[Entries taken from a collection]
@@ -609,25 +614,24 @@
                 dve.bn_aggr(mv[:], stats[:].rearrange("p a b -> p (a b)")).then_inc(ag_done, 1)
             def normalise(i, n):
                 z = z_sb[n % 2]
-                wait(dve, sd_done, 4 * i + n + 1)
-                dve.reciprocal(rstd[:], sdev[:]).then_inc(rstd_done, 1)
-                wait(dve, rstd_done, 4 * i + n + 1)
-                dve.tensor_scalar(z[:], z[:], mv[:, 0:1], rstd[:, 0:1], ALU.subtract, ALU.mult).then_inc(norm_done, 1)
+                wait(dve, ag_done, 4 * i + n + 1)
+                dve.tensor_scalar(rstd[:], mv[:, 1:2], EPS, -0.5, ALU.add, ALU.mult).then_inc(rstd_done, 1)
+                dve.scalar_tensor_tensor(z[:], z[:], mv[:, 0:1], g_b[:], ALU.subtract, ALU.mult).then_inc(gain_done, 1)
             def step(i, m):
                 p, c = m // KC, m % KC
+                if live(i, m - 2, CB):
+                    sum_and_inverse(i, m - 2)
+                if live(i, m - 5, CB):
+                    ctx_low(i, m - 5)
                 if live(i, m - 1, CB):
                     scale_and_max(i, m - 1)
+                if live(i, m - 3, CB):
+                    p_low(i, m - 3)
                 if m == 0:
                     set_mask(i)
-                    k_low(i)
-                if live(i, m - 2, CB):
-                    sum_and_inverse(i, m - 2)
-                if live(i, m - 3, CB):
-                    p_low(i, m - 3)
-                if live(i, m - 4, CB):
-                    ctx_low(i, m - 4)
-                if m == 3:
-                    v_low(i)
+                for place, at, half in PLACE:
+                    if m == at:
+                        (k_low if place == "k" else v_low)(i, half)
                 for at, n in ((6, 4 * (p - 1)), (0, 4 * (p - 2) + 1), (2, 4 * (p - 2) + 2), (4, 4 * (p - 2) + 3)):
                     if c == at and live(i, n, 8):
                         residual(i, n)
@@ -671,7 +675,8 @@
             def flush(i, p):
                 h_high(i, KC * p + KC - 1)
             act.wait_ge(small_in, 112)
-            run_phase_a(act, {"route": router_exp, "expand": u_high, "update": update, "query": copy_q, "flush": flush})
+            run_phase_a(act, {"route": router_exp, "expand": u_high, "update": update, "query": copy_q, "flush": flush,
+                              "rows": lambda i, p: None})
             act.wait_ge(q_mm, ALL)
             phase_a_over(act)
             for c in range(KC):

▶ [Activity]
Copy down the complete data exactly as supplied.

▶ [Task response]
@@ -609,25 +614,24 @@
                 dve.bn_aggr(mv[:], stats[:].rearrange("p a b -> p (a b)")).then_inc(ag_done, 1)
             def normalise(i, n):
                 z = z_sb[n % 2]
-                wait(dve, sd_done, 4 * i + n + 1)
-                dve.reciprocal(rstd[:], sdev[:]).then_inc(rstd_done, 1)
-                wait(dve, rstd_done, 4 * i + n + 1)
-                dve.tensor_scalar(z[:], z[:], mv[:, 0:1], rstd[:, 0:1], ALU.subtract, ALU.mult).then_inc(norm_done, 1)
+                wait(dve, ag_done, 4 * i + n + 1)
+                dve.tensor_scalar(rstd[:], mv[:, 1:2], EPS, -0.5, ALU.add, ALU.mult).then_inc(rstd_done, 1)
+                dve.scalar_tensor_tensor(z[:], z[:], mv[:, 0:1], g_b[:], ALU.subtract, ALU.mult).then_inc(gain_done, 1)
             def step(i, m):
                 p, c = m // KC, m % KC
+                if live(i, m - 2, CB):
+                    sum_and_inverse(i, m - 2)
+                if live(i, m - 5, CB):
+                    ctx_low(i, m - 5)
                 if live(i, m - 1, CB):
                     scale_and_max(i, m - 1)
+                if live(i, m - 3, CB):
+                    p_low(i, m - 3)
                 if m == 0:
                     set_mask(i)
-                    k_low(i)
-                if live(i, m - 2, CB):
-                    sum_and_inverse(i, m - 2)
-                if live(i, m - 3, CB):
-                    p_low(i, m - 3)
-                if live(i, m - 4, CB):
-                    ctx_low(i, m - 4)
-                if m == 3:
-                    v_low(i)
+                for place, at, half in PLACE:
+                    if m == at:
+                        (k_low if place == "k" else v_low)(i, half)
                 for at, n in ((6, 4 * (p - 1)), (0, 4 * (p - 2) + 1), (2, 4 * (p - 2) + 2), (4, 4 * (p - 2) + 3)):
                     if c == at and live(i, n, 8):
                         residual(i, n)
@@ -671,7 +675,8 @@
             def flush(i, p):
                 h_high(i, KC * p + KC - 1)
             act.wait_ge(small_in, 112)
-            run_phase_a(act, {"route": router_exp, "expand": u_high, "update": update, "query": copy_q, "flush": flush})
+            run_phase_a(act, {"route": router_exp, "expand": u_high, "update": update, "query": copy_q, "flush": flush,
+                              "rows": lambda i, p: None})
             act.wait_ge(q_mm, ALL)
             phase_a_over(act)
             for c in range(KC):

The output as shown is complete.